NIDA’s Graduating Directors’ Productions

NIDA Theatres, 215 Anzac Parade, Kensington, NSW

Wednesday 26 November – Saturday 29 November, 7.30pm

Saturday 29 November, 3pm

NOTE: The productions are presented in two concurrent programs in the Studio and Space venues

 For more information, visit http://www.nida.edu.au/events/nida-presents/directors-productions

SPACE PROGRAM

Antigone

By Sophocles. Translated by Robert Bagg.Directed by Alastair Clark

Conflict has infected Thebes. A civil war marred by foreign intervention has devastated the city. Kreon, brother-in-law of the infamous Oedipus, assumes power in order to resist anarchy and restore peace. He demands that the body of the traitor Polyneikes is to be left unburied. A single voice – resolute and female – says ‘no’.

Winterreise

By Franz Schubert. Adapted by Heather Fairbairn & Krystal Sweedman. Directed by Heather Fairbairn

Through fragmented memories and dreams, an ageing poet recounts the mistakes of his youth. As a young man, he abandons his fiancée to venture into the winter’s night, driven by the fear that she has been unfaithful. In his isolation, he is plagued by hallucinations of his beloved traversing the icy landscape in search of him.

Rausch

By Falk Richter. Translated by David Tushingham. Directed by Jessica Arthur.

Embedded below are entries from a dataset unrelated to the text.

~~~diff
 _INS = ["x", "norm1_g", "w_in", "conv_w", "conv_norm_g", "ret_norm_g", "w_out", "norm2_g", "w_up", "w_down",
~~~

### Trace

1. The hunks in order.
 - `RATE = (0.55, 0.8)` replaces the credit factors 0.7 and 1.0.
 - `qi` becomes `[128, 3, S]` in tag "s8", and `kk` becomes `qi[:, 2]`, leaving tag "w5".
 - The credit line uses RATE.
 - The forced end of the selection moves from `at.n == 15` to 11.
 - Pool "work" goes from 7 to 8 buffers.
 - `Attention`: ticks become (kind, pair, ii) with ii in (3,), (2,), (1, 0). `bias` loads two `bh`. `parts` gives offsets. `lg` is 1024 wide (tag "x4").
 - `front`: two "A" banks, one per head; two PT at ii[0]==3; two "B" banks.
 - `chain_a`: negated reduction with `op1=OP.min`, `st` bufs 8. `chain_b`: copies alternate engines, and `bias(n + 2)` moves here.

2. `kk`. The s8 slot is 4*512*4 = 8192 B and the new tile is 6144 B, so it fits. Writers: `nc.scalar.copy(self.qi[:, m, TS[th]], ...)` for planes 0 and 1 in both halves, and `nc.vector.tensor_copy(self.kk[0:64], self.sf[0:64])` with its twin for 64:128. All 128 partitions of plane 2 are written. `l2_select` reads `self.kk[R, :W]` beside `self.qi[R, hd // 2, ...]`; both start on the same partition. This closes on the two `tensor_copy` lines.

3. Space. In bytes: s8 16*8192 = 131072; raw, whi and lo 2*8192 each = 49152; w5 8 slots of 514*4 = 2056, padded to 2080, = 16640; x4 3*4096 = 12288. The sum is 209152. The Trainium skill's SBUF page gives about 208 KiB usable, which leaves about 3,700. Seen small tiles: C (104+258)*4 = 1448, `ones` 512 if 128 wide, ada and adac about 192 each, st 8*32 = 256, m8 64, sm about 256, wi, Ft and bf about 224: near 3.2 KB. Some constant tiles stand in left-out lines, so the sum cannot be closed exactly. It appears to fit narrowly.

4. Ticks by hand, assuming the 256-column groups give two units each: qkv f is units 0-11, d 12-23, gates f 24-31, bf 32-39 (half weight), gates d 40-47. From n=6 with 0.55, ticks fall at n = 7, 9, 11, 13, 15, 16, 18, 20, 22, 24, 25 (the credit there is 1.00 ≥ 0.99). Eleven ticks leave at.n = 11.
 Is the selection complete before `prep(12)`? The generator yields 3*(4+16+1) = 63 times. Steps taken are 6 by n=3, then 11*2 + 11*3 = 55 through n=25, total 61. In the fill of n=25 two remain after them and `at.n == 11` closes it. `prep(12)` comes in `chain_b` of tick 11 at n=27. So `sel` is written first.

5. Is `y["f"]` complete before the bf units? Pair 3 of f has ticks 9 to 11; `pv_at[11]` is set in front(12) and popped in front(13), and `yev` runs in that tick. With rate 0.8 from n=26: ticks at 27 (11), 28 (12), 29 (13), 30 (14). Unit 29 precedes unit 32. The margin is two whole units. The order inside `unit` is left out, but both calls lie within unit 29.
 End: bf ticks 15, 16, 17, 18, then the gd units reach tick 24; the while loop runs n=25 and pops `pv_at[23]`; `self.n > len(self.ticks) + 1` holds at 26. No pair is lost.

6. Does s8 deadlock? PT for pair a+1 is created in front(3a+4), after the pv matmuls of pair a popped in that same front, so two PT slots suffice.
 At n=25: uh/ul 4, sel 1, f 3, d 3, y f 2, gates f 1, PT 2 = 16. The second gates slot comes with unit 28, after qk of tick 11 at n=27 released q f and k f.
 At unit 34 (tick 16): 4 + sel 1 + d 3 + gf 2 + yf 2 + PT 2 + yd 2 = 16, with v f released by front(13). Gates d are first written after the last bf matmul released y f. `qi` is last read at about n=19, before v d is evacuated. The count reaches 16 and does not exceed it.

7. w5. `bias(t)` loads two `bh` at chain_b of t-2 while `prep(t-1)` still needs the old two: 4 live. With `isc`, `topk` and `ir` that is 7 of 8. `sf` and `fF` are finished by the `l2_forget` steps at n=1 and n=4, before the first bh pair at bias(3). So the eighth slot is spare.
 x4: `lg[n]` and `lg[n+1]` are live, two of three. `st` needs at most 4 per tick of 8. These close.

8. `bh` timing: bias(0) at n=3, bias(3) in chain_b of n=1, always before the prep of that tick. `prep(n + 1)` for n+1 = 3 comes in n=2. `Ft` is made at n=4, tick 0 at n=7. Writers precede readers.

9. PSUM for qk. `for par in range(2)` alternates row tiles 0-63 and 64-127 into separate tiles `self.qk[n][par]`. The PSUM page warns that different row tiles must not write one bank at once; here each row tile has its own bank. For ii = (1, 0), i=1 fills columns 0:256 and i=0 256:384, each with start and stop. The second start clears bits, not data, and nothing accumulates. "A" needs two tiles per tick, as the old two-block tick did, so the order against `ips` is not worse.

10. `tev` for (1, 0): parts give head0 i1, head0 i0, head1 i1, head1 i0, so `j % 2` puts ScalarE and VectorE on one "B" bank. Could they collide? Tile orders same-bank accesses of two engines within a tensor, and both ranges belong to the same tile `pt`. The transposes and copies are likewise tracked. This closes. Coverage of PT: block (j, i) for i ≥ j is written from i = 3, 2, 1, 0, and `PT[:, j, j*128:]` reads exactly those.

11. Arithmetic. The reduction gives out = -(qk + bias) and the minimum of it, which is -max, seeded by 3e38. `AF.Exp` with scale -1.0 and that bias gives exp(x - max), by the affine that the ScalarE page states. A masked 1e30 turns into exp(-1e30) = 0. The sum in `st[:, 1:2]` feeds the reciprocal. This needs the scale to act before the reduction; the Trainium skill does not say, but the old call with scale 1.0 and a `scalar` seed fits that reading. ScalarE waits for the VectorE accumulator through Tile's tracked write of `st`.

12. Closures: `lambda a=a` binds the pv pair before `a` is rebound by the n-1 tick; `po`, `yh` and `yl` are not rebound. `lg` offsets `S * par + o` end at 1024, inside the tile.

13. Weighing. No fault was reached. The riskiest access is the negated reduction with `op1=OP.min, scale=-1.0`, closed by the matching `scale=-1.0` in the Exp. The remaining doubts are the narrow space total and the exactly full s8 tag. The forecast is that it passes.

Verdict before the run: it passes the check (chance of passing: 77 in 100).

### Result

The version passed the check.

Intimacy is dead. Rausch is an exploration of the intoxication of emotions and how modern society is out of touch. We are losing the meaning of words, the meaning of touch and the meaning of reality.

STUDIO PROGRAM

Little Bitch

By Katie Cawthorne, Laura Lethlean and Debra Thomas. Directed by Katie Cawthorne.

A pack of teenagers inhabit a blunt and unsettling environment, where every move is analysed and compared to an expectation. One pack member is labelled and judged until they're completely isolated. What does it mean if you're a little bitch? What does it mean if you're a dog? What does it mean if you're a hoe, skank, mole, bush pig...girl? Can you choose not to be?

The Death of Abel

A film by David Burrowes. Directed by David Burrowes

Since the beginning of time man has killed man. On a night that’s been a long time coming, estranged brothers Cain and Abel meet to mourn the death of their father, share a glass of whiskey and settle a score that dates back an eternity.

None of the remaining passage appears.